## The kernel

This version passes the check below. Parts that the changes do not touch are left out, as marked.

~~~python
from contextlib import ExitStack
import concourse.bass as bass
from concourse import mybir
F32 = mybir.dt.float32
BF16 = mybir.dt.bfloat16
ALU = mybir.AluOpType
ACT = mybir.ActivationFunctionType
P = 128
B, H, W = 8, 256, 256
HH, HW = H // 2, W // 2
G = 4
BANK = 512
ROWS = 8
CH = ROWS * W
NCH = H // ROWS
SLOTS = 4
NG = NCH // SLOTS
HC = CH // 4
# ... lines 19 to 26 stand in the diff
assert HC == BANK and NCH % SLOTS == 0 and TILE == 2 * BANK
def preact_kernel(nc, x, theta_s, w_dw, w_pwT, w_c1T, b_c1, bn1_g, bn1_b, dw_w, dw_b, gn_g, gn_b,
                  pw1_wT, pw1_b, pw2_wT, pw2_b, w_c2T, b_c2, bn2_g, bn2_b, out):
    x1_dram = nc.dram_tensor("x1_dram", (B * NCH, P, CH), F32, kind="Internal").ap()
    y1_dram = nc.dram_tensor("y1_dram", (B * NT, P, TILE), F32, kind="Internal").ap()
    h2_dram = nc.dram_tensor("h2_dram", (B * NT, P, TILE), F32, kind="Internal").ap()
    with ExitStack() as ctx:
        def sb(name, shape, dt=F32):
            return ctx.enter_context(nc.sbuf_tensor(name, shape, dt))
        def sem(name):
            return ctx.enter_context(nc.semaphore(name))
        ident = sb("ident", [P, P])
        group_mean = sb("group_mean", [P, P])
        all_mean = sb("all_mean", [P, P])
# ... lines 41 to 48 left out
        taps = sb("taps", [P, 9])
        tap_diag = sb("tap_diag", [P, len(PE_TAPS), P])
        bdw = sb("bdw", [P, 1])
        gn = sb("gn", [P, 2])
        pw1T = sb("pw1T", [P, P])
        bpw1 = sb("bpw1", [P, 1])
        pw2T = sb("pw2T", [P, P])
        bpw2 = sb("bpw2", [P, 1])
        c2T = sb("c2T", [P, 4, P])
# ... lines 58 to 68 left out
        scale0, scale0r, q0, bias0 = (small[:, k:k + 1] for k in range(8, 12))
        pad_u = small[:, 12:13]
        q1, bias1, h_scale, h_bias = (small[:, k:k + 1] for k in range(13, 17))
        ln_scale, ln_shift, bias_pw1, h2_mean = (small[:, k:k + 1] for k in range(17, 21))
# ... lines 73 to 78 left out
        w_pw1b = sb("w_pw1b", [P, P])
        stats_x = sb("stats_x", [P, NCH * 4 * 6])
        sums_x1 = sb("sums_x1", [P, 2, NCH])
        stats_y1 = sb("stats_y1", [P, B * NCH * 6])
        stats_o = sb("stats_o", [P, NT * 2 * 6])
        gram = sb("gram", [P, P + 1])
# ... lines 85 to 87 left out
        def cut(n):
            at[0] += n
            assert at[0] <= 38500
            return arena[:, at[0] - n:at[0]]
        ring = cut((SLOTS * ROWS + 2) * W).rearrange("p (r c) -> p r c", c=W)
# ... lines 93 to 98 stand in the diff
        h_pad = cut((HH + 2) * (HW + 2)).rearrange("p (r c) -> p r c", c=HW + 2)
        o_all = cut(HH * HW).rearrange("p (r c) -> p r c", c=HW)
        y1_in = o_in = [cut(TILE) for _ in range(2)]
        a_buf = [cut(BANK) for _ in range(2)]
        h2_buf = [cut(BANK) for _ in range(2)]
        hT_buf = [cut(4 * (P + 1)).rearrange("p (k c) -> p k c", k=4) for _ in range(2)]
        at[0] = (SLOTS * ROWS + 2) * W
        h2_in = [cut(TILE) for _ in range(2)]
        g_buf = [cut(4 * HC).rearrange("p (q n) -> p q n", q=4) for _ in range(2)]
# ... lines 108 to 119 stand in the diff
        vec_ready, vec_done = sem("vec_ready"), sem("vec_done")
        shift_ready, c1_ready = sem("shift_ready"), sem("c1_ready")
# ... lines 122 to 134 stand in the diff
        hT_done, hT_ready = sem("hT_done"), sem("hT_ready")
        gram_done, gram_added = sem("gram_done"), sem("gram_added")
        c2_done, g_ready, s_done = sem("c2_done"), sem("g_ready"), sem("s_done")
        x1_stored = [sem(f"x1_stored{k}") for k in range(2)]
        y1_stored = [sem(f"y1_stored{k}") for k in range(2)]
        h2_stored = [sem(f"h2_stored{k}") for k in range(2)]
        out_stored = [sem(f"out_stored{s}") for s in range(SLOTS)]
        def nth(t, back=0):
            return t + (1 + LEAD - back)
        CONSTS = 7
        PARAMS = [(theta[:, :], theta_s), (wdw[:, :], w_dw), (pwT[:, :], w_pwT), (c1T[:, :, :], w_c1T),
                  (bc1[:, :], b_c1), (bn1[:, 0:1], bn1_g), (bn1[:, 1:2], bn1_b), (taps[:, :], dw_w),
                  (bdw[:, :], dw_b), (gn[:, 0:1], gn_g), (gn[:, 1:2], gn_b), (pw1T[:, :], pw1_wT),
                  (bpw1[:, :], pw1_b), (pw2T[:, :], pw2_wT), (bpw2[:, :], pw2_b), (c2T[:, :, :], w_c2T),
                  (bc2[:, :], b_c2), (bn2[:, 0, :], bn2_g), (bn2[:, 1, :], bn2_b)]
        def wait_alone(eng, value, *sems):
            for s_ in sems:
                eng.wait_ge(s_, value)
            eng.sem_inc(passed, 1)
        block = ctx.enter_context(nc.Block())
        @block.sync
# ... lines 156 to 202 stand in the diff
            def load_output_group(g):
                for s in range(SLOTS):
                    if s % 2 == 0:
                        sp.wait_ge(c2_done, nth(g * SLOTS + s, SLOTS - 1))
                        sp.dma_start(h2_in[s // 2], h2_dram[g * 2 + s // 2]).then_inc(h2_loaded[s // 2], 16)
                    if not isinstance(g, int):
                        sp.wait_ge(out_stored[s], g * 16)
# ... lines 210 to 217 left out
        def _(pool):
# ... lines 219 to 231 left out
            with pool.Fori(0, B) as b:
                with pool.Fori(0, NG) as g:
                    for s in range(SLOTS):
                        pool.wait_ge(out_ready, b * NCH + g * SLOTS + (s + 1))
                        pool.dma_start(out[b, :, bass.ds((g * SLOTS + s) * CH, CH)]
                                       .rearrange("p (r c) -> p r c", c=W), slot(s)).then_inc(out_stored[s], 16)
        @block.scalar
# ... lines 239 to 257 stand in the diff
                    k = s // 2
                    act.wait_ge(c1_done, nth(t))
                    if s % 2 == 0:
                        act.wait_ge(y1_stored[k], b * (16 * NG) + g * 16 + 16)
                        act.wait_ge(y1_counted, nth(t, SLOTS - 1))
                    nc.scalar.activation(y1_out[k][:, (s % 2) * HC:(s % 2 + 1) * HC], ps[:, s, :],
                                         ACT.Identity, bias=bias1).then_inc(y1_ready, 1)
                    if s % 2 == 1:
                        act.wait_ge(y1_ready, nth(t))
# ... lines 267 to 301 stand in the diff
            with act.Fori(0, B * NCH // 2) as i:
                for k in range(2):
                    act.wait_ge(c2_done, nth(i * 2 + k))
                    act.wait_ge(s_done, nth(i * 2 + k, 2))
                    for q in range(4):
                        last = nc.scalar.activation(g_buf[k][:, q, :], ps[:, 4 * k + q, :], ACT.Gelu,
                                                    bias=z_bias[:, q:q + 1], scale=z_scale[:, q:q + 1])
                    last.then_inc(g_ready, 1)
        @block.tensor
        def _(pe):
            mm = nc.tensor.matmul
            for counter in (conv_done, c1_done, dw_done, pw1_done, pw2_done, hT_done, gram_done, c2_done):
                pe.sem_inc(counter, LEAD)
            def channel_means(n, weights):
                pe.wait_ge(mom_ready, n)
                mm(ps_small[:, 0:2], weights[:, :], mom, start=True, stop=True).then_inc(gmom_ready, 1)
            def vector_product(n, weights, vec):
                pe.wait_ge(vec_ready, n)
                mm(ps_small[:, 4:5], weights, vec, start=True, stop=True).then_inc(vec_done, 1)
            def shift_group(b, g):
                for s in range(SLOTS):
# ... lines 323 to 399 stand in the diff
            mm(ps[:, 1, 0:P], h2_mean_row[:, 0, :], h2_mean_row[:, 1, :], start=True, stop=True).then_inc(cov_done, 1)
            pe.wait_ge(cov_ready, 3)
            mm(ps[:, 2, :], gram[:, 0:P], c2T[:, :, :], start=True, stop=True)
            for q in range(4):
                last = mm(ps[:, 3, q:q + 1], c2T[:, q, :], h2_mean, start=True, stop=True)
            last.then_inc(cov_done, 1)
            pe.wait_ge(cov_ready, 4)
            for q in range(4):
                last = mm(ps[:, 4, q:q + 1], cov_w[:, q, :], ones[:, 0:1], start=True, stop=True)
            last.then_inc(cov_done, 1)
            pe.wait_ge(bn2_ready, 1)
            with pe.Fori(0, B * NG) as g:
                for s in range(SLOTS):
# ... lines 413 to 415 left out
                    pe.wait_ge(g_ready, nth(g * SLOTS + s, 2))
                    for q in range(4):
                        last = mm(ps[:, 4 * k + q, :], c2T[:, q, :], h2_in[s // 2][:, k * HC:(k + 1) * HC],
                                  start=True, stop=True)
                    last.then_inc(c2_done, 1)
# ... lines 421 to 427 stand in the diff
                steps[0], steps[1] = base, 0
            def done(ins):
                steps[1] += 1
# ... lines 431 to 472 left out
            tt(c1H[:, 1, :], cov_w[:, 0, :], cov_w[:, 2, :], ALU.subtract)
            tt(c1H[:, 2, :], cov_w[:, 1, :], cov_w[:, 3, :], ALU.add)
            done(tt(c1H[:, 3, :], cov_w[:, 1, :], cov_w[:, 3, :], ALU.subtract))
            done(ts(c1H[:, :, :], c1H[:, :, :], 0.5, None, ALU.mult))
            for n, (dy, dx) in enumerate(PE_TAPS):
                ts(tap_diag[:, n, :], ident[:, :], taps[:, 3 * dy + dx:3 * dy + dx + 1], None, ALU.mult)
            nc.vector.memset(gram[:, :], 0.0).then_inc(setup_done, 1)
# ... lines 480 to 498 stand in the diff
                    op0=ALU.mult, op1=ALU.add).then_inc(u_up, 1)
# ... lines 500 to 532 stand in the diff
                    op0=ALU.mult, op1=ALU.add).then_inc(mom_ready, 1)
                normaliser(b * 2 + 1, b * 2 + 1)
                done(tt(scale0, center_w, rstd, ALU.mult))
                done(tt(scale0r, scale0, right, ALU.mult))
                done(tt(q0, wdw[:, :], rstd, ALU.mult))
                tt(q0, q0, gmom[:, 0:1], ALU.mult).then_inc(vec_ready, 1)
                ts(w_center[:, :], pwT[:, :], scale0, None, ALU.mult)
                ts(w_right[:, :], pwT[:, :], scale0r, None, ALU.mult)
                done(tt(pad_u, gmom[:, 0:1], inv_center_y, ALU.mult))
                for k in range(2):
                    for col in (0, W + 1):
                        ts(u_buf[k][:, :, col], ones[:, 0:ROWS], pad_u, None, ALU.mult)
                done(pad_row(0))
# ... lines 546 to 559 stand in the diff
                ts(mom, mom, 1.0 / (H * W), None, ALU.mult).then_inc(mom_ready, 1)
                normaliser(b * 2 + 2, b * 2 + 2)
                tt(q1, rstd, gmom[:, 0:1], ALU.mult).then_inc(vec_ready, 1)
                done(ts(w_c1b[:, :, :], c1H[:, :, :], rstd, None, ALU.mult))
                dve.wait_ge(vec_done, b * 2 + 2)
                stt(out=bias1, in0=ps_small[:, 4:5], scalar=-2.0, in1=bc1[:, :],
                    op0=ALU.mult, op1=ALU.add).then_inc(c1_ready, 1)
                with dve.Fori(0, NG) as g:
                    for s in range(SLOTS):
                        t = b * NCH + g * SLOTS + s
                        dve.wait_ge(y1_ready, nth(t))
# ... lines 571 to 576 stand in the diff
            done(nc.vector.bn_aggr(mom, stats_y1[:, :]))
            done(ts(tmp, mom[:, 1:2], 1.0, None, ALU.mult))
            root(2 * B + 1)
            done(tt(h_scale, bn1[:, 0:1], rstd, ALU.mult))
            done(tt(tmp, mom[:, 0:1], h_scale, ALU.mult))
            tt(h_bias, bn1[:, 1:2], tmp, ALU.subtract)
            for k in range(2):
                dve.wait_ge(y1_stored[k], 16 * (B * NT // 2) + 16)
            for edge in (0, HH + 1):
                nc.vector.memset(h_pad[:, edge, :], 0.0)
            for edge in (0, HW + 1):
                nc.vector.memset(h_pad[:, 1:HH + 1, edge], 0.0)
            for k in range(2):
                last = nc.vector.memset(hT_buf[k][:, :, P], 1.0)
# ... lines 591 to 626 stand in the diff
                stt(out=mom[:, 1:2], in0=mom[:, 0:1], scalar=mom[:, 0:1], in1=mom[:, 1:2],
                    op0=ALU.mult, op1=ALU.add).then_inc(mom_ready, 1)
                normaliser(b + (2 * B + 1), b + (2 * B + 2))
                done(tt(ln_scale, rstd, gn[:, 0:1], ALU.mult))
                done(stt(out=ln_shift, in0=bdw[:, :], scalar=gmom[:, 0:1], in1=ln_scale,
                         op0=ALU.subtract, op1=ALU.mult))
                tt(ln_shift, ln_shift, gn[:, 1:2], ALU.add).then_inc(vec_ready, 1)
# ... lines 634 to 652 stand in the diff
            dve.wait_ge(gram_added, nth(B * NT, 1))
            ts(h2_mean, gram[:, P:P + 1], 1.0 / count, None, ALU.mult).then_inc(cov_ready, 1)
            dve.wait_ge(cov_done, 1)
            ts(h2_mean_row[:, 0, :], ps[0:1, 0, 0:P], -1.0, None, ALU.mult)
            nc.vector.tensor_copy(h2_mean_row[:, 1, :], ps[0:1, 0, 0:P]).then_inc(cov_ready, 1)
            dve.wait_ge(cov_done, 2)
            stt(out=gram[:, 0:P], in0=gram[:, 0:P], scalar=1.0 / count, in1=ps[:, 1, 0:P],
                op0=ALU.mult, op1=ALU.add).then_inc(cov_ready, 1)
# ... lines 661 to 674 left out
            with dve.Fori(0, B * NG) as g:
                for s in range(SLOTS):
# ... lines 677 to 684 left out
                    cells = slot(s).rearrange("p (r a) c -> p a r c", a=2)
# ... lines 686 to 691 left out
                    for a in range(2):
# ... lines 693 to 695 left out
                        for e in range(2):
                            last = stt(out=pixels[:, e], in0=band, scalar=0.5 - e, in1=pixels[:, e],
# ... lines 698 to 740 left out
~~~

» **WHAT TO WORK ON**
Scan the data for lines with the word "sems". Report only how many there are.

» **RESPONSE AREA**
2